Guy Who Owns Liquor Store Down The Street: [bursts in thru front door] OMG IS GRANT OK
Peter Pan: just think happy thoughts!
Me: um, ok
[1 hour later]
Peter: *pouring prozac into my hand* look we don’t have all goddamn night
MY DAD: Foreigners in this country need to learn English.
ALSO MY DAD: I heard you got a new hi-bird car.
At this stage of my life, “Good in Bed” means not snoring or stealing the covers.
My 4yo was struggling to put his shorts on this morning. I went to help him, pulled the waistband up, and an alarm clock flew out the leg hole
Walmart: Did you find everything you were looking for?
Me: Well, I couldn’t find-
W: *finger to my lips* Shhh! I don’t actually care.
Made the mistake of dropping my pants when my dentist put on latex gloves.

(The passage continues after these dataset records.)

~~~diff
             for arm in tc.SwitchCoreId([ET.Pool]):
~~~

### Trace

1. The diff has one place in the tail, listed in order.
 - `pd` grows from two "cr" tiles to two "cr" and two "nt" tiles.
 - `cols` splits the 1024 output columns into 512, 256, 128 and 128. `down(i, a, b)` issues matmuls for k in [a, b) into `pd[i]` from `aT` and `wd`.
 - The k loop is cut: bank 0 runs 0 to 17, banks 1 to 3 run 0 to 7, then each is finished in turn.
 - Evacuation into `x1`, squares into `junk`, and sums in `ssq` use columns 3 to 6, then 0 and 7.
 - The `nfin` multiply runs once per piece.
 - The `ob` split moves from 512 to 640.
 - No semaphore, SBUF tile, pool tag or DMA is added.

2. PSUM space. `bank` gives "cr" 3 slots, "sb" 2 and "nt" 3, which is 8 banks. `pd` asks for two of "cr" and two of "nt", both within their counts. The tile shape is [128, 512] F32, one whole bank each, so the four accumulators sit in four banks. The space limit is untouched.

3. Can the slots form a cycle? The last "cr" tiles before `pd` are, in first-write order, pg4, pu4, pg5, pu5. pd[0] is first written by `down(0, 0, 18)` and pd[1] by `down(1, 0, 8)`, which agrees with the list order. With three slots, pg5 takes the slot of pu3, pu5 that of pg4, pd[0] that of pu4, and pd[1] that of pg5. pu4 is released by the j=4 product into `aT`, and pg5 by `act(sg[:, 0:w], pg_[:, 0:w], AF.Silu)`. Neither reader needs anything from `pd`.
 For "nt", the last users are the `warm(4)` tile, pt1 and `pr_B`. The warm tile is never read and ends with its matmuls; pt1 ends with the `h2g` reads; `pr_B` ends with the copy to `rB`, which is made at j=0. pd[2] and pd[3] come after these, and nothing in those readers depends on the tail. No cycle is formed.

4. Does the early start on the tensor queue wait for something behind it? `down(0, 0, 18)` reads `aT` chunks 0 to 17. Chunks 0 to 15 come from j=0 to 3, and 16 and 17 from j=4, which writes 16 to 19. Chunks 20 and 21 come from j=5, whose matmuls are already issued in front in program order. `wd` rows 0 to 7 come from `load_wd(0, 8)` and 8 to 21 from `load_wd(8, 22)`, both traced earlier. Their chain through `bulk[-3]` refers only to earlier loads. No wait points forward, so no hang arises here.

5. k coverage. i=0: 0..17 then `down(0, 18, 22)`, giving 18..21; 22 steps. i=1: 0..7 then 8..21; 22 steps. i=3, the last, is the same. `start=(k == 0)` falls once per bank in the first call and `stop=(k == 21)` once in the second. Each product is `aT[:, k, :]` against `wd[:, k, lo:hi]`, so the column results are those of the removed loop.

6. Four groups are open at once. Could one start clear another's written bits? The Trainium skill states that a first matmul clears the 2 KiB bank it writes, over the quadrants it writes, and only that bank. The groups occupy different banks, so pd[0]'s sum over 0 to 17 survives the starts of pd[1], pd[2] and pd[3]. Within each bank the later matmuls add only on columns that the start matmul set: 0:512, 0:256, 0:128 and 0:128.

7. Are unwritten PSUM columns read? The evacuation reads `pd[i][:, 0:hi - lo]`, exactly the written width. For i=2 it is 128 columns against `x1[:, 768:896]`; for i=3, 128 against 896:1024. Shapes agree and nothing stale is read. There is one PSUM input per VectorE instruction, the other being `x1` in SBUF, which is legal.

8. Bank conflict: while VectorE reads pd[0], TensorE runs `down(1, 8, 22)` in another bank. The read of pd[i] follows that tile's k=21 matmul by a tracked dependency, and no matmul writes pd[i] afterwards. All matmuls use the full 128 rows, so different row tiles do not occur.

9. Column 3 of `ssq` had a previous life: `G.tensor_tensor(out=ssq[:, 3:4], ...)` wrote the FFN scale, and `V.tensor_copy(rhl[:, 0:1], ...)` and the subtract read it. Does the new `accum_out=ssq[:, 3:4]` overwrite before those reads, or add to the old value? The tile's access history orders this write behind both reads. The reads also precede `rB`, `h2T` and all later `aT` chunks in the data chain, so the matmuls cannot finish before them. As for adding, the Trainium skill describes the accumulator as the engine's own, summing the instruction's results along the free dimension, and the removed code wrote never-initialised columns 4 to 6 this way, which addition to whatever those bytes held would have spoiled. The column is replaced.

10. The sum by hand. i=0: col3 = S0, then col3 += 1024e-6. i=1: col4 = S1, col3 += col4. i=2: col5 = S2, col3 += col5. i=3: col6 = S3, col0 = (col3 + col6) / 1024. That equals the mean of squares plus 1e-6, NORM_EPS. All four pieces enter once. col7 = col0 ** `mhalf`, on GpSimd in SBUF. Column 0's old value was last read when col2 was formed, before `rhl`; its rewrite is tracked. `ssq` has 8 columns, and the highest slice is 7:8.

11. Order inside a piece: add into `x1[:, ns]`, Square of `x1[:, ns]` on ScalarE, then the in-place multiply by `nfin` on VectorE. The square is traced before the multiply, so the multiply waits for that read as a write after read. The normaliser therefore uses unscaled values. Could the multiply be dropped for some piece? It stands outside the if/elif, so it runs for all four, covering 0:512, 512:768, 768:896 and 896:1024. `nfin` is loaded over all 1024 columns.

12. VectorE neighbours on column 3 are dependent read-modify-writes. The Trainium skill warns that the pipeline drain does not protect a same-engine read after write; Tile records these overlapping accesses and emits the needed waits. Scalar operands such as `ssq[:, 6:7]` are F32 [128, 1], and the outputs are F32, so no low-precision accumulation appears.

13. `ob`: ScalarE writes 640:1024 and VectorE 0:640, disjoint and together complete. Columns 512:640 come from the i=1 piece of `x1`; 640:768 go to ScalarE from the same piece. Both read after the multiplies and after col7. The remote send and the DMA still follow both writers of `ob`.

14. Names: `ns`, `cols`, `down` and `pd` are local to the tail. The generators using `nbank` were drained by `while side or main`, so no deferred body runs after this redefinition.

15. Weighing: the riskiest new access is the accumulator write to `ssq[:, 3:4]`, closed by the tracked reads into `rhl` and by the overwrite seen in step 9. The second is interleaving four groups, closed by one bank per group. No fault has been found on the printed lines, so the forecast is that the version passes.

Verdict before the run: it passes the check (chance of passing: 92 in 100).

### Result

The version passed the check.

Had a guy message me to tell me no DMs so I didn’t answer his message and then he got upset I didn’t answer his message… and y’all say women are weird.
Autocorrect changed “I’ll see you in a while” to “I’ll see you in a hole”, and now I’m being questioned by the police.
[flirting at Taco Bell]
Trouble opening that sauce packet? Let me help.
[seconds later]
Let me help you get that sauce out of your hair.
I’m not fat. Just retaining cookies.
[2021]
One smoker left in the world. The Quit Smoking ads get personal.
HEY KEVIN, STOP SMOKING. YOU STINK. YOUR WIFE SAYS YOU NEED VIAGRA.
A group of crows is called a murder. A group of people walking slowly in front of me at the store is called a motive.
Remember kids, every weekend can be a three day weekend if you’re still too drunk from Thursday! 🍻
[Catching wife in the bedroom with my best friend]
Wife: PUT ME DOWN YOU IDIOTS
My wife and I couldn’t agree about whether or not I’m her hero. She’s in the bathroom right now and I’ve hid the toilet paper. We’re about to resolve this.
🤣
Of course I get paid to be a mom. I do all the laundry and sometimes I find a dollar in a pocket and that’s mine now
Drunkenly got behind the wheel last night
I don’t know why people say life is short….this seems to be taking forever.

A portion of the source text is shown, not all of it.